“Para ver un mundo en un grano de
arena
y un paraíso en una flor
silvestre,
sostén el infinito en la
palma de la mano
y la eternidad en una
hora.”
(William
Blake. 1757-1827)
Hace tiempo que un batracio nómada campa a sus anchas por mi
cráneo. Lo he llamado Gustavo. Ha hecho entre telarañas su hogar y ya no quiere
marcharse de él. Ahora es un batracio sedentario. Cada mañana me despierta y me
dice; –hey, brother!–. Y me da mucho asco.
Yo esquivo sus reclamos parpadeando dos veces y escribo
ensoñaciones en la cocina cuando ésta huele a café mañanero.
Poder parpadear no es un súper poder, más bien un
lanzallamas fulminante como un izquierdo implacable de Muhammad Ali.
Tener un batracio sedentario como residente fijo de azotea
me hace sentir frío, el calor huye de mí, pierdo por las manos mis calorías.
Ahora que le he dado un puntapié al verano, hago las paces con Gustavo, bueno,
lo consideraré una tregua-trampa para luego, entre la bagatela de su
holgazanería, pillarlo de sorpresa y meter una jodida bala-chirimoya en mi cabeza.
Durante el tiempo que suspendo las hostilidades dejo de
escribir historias de batracios, me dedico a fondo al estudio, madrugo para ir
a la facultad, busco el tema Blues My Naughty Sweetie Gives to Me en un CD de Pee Wee Russell y Jimmy Giuffre.

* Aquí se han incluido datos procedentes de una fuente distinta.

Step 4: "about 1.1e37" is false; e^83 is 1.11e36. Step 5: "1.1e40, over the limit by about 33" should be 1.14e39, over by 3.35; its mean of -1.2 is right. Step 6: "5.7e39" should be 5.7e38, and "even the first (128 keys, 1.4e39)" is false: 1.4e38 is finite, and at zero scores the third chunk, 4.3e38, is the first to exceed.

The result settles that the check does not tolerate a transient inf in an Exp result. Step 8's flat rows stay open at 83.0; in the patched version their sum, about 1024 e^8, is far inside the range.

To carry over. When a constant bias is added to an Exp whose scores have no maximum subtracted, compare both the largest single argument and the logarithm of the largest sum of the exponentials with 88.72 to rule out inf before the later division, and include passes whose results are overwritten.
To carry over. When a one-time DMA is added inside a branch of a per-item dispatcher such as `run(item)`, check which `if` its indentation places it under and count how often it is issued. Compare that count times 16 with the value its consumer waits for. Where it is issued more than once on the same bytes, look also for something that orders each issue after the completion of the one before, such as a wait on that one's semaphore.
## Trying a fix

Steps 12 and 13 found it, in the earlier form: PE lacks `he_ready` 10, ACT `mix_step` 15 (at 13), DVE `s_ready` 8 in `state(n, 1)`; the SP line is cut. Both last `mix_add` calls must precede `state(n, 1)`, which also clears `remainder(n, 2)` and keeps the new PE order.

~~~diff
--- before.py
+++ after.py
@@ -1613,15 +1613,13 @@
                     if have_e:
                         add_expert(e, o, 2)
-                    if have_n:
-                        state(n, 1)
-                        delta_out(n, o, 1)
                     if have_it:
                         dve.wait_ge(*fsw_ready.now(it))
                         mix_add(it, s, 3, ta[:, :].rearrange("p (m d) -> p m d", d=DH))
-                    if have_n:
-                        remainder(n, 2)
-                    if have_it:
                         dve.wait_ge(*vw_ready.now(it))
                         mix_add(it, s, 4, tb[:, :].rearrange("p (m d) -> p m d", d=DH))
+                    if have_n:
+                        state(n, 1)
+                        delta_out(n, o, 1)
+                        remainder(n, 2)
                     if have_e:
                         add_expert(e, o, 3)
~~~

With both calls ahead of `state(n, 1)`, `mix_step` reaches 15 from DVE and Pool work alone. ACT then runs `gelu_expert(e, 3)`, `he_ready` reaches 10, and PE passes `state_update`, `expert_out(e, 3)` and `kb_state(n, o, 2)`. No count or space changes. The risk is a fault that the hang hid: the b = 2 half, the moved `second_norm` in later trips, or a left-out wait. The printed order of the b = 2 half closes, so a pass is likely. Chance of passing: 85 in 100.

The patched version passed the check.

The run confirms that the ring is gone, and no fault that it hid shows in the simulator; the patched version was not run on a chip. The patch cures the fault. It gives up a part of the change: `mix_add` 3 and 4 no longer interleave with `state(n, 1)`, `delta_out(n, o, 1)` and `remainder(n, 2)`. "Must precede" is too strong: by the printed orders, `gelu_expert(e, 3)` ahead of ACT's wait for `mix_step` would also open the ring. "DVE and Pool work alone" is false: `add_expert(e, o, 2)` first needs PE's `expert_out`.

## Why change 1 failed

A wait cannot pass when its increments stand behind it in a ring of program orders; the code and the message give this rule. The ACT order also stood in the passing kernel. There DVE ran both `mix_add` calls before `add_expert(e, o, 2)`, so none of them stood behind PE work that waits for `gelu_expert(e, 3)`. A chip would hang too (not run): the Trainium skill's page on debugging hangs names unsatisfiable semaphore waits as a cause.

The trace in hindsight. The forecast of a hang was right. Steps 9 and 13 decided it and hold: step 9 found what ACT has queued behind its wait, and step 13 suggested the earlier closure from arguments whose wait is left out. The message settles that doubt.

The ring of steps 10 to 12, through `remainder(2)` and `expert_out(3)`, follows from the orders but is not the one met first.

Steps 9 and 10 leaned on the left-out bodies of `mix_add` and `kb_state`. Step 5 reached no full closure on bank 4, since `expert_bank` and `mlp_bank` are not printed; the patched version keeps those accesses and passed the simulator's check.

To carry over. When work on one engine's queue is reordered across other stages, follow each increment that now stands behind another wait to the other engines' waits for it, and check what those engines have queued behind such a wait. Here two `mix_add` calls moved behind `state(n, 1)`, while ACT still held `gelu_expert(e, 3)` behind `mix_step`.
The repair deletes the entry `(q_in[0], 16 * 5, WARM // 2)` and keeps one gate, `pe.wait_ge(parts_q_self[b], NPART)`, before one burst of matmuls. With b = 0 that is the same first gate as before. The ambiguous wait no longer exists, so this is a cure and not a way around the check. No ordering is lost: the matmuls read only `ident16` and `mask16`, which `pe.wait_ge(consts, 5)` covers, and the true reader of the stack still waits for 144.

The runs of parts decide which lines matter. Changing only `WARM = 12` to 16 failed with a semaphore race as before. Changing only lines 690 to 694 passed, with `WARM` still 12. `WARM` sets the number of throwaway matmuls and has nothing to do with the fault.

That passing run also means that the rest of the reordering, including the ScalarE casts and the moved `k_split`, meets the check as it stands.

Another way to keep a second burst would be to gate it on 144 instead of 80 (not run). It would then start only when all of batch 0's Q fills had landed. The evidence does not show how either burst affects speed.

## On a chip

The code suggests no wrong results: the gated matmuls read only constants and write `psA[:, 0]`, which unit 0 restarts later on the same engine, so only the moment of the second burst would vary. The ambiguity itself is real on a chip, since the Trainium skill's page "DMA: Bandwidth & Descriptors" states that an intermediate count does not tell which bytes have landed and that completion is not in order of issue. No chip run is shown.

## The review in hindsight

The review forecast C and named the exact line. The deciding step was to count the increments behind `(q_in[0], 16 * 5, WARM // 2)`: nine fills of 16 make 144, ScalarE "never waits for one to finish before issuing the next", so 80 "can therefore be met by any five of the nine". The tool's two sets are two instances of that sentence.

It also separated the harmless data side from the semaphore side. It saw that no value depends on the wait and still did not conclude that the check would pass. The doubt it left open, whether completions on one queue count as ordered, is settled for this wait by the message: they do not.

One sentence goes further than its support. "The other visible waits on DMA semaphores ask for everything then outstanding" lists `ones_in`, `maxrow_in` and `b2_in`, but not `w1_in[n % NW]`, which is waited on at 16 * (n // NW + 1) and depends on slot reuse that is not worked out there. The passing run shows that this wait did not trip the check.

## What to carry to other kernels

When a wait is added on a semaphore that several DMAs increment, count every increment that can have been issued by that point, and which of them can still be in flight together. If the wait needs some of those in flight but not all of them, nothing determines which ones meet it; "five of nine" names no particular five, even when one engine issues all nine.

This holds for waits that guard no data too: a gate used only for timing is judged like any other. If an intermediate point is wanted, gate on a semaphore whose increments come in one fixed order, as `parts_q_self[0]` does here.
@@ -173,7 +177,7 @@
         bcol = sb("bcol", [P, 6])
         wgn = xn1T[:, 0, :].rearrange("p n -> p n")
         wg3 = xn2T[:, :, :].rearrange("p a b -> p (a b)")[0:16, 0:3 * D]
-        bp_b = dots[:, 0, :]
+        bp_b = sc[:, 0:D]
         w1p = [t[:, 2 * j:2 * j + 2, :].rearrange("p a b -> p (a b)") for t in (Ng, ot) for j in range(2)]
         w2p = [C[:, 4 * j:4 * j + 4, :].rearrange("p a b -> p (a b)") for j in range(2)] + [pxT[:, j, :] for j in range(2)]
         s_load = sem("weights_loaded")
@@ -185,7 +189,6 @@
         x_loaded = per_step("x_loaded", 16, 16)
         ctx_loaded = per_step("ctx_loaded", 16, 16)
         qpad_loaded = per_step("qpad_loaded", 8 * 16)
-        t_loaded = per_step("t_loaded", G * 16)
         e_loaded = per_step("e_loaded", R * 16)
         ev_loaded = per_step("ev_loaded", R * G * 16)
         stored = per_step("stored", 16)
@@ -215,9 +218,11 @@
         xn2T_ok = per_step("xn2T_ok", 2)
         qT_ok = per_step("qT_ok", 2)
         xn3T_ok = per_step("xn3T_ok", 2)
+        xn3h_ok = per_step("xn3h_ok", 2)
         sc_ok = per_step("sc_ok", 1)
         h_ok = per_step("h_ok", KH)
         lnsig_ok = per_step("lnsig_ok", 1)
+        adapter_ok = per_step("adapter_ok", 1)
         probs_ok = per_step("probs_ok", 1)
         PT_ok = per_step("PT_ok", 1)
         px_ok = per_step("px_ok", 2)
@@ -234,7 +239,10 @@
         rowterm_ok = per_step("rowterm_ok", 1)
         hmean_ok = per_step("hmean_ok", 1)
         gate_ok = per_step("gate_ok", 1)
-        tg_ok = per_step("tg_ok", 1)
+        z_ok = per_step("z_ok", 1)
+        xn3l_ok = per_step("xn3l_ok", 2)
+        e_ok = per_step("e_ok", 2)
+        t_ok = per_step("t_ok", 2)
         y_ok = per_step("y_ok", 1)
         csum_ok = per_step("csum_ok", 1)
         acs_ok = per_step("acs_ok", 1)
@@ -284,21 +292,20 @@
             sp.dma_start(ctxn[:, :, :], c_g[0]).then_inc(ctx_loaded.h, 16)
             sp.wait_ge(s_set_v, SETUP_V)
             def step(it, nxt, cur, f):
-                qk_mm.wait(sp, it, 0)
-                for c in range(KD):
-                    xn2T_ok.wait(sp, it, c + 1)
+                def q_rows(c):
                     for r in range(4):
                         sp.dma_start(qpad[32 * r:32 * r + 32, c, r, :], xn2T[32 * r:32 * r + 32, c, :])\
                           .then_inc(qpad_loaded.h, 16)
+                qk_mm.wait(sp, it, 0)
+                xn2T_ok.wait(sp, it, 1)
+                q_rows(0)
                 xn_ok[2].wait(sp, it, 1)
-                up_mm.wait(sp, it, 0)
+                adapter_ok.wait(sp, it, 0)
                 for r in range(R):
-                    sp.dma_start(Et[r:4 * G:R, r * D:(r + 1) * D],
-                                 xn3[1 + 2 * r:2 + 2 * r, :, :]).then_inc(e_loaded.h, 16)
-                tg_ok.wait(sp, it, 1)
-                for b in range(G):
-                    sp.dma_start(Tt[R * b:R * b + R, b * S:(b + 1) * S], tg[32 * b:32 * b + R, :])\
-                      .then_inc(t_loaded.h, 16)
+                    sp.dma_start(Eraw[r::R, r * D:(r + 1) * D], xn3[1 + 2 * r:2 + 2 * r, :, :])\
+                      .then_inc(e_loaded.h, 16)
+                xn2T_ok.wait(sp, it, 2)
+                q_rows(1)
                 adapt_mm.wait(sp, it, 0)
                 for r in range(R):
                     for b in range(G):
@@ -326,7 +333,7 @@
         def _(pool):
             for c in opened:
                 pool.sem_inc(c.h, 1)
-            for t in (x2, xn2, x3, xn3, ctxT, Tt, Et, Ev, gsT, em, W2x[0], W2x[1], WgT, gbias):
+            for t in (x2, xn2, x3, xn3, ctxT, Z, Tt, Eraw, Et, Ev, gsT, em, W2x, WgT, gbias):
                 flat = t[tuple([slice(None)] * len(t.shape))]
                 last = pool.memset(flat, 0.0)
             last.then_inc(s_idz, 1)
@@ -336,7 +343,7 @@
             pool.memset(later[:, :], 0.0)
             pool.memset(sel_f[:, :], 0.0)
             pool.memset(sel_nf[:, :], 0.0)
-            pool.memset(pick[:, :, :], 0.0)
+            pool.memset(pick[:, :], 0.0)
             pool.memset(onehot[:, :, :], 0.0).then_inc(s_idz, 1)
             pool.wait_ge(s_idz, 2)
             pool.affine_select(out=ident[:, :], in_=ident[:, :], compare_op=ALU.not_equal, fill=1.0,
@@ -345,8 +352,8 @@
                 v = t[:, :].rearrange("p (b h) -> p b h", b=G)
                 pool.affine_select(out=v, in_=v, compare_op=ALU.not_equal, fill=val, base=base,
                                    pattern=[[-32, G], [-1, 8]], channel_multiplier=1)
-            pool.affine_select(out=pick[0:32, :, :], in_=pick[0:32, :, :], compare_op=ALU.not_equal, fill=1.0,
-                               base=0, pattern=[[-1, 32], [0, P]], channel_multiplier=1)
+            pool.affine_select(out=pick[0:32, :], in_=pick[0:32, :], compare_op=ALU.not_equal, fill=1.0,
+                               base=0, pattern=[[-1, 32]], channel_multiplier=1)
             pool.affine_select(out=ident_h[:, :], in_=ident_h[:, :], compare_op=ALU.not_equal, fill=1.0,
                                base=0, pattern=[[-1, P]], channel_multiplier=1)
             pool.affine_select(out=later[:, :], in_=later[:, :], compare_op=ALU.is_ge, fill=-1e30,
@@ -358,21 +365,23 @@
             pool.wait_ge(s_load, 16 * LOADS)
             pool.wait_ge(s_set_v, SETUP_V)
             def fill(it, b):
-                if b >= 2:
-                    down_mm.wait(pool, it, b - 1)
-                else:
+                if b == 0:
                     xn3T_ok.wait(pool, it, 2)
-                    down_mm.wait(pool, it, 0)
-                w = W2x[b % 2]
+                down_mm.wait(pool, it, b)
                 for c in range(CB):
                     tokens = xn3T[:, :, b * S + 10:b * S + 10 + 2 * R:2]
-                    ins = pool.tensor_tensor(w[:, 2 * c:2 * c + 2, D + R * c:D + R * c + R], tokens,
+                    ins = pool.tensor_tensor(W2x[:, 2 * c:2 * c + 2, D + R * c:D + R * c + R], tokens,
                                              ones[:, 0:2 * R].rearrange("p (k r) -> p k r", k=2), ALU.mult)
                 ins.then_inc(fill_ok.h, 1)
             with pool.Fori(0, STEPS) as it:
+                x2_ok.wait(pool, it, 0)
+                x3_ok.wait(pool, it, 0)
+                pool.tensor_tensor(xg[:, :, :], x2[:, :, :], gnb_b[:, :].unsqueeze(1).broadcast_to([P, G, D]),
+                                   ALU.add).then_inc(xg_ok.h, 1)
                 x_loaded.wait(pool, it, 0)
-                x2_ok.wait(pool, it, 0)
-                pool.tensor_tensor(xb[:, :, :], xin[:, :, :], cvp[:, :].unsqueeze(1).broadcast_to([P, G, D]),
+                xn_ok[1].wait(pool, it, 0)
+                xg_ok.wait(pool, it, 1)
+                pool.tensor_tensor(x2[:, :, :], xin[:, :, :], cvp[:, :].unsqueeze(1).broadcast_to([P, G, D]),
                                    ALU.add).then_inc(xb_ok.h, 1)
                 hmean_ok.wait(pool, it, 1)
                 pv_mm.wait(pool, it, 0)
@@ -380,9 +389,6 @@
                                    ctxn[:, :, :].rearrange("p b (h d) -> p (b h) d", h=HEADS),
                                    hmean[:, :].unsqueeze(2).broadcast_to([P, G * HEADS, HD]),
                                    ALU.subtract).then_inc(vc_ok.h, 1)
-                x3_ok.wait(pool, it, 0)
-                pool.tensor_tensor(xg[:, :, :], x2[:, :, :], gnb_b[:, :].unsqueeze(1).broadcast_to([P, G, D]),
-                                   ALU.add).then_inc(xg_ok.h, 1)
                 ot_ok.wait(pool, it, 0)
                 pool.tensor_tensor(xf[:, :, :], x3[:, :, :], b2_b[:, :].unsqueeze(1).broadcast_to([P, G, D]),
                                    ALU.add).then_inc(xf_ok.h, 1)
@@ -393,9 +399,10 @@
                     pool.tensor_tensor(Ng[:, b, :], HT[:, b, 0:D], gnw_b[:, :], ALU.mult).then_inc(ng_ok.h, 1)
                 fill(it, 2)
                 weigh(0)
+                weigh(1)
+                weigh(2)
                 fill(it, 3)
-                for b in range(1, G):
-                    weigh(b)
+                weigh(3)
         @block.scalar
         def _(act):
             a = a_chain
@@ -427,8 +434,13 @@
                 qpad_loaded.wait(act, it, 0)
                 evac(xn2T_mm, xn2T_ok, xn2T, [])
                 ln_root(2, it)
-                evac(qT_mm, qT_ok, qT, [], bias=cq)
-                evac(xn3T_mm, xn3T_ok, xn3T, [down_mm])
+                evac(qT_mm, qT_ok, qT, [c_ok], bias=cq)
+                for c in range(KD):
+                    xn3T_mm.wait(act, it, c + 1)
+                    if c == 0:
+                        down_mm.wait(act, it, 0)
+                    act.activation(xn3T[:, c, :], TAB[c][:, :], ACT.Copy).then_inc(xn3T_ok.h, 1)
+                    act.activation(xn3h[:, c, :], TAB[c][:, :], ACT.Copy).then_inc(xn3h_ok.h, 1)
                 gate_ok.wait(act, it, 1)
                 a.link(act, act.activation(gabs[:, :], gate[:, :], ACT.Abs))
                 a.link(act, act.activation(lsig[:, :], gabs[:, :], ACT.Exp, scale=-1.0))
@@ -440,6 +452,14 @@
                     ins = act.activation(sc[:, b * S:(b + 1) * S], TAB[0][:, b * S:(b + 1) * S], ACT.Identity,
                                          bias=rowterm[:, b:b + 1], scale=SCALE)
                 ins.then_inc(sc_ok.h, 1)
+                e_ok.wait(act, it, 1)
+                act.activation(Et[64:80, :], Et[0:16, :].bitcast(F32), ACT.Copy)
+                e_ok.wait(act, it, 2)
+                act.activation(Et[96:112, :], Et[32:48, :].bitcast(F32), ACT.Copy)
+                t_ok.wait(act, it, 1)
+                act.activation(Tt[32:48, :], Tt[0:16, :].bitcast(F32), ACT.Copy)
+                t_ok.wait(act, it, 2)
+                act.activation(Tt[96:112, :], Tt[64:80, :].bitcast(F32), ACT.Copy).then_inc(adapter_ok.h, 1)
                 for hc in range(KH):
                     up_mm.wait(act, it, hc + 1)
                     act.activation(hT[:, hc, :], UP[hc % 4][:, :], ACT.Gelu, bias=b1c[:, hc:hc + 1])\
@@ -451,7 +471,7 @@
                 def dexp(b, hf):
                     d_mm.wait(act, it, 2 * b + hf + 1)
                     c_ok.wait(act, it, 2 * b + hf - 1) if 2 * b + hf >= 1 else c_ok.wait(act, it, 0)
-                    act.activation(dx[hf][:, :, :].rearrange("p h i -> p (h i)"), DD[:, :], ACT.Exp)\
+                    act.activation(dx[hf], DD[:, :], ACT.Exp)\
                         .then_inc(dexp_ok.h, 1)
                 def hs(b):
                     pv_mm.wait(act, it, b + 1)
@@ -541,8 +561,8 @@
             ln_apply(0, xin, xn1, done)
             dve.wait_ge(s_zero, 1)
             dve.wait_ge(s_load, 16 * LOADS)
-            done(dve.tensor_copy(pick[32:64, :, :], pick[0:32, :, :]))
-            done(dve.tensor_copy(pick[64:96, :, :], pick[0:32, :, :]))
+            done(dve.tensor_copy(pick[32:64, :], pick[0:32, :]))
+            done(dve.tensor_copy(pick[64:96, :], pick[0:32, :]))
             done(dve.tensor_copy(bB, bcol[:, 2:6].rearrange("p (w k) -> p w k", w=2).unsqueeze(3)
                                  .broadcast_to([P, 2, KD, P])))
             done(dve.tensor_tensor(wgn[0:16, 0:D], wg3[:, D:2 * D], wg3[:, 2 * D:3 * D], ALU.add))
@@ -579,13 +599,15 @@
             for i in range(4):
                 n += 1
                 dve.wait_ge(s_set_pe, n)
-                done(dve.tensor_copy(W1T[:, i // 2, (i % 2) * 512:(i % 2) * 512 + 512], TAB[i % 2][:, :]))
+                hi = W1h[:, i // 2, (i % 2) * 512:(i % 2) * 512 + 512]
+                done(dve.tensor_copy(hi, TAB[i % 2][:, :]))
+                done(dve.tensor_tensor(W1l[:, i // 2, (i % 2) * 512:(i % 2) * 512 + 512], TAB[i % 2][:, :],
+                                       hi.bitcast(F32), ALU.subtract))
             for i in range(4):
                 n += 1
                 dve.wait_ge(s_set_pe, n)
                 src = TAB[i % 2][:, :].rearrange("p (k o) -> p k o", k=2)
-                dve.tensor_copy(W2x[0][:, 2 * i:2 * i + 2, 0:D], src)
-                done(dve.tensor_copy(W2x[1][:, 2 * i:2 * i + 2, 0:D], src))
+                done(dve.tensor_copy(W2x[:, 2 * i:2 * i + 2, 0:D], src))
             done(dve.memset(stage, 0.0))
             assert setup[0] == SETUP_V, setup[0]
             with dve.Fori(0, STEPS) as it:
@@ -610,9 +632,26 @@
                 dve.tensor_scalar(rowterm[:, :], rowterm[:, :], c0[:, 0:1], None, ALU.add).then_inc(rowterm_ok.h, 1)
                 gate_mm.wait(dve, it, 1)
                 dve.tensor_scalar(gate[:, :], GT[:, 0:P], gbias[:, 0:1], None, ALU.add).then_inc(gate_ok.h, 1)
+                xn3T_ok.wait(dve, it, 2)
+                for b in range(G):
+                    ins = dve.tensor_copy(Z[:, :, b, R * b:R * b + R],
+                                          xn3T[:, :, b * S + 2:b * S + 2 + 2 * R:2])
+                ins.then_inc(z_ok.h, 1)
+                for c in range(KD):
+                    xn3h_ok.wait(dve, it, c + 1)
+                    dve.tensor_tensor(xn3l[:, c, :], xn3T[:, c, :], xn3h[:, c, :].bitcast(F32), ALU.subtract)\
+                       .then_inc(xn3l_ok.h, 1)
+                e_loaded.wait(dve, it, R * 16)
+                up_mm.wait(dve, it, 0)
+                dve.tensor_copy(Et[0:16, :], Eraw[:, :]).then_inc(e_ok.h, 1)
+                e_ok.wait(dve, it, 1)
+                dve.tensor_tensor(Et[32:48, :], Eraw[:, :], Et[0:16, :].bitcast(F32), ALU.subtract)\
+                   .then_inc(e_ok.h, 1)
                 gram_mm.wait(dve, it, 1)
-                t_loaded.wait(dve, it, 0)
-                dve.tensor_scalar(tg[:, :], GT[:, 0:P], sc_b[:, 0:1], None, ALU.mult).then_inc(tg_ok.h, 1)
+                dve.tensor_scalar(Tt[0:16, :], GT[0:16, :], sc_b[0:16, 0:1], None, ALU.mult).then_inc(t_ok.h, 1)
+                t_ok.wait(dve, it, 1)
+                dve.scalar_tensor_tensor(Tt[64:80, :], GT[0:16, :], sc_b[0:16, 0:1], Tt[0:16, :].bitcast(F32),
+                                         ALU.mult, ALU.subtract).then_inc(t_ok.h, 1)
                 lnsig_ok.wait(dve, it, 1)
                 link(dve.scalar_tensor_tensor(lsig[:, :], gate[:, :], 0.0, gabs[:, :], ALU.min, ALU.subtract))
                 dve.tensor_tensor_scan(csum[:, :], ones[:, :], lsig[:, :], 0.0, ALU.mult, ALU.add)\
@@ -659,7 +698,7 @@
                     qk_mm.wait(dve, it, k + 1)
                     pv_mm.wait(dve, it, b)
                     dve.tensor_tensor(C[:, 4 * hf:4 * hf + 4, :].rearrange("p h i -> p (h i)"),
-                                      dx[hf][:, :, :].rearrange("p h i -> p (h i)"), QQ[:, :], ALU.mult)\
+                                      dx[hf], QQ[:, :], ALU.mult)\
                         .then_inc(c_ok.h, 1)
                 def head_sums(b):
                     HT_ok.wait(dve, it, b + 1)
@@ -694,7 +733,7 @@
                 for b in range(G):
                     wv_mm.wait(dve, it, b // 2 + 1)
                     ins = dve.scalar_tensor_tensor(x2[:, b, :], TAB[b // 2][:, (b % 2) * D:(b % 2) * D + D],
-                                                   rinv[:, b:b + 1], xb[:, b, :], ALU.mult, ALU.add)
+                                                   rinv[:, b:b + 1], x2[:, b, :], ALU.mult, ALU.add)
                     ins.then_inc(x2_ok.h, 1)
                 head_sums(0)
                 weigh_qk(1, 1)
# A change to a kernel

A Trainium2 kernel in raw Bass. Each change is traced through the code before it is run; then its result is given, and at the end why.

Arranco
el motor. El viento es más frío que ayer, el otoño aguarda al final de la
carretera, tras las montañas. Razón de más para no bajar la ventanilla del puto
coche.
La universidad dispone de un aparcamiento muy grande,
siempre está completo, aparco dos manzanas por detrás y camino gélido, como mis
pensamientos, embutido en la sudadera que pillé en un rastro de Lavapiés el año
pasado. Escucho música en los auriculares de un viejo MP3 y miro cabizbajo mis viejas
zapatillas, cavilo, todavía me pueden durar un par de otoños más, muerto de
frío envidio por primera vez al batracio sedentario que se aloja cálido en mi
cabeza, pienso en la pistola que dispara chirimoyas y en los pocos –hey, brother!– que le quedan a este
cabrón.
Siento las manos entumecidas por momentos, el frío aquí es
mortal de necesidad. Accedo a la facultad por ese enorme portón acristalado y
el contraste con el calor me dilata tan bruscamente que, hecho pedacitos, caigo
al suelo fulminado.
Gustavo accede al aula saltito a saltito, croando. Ahora
ocupará su lugar en el cráneo de otro imbécil.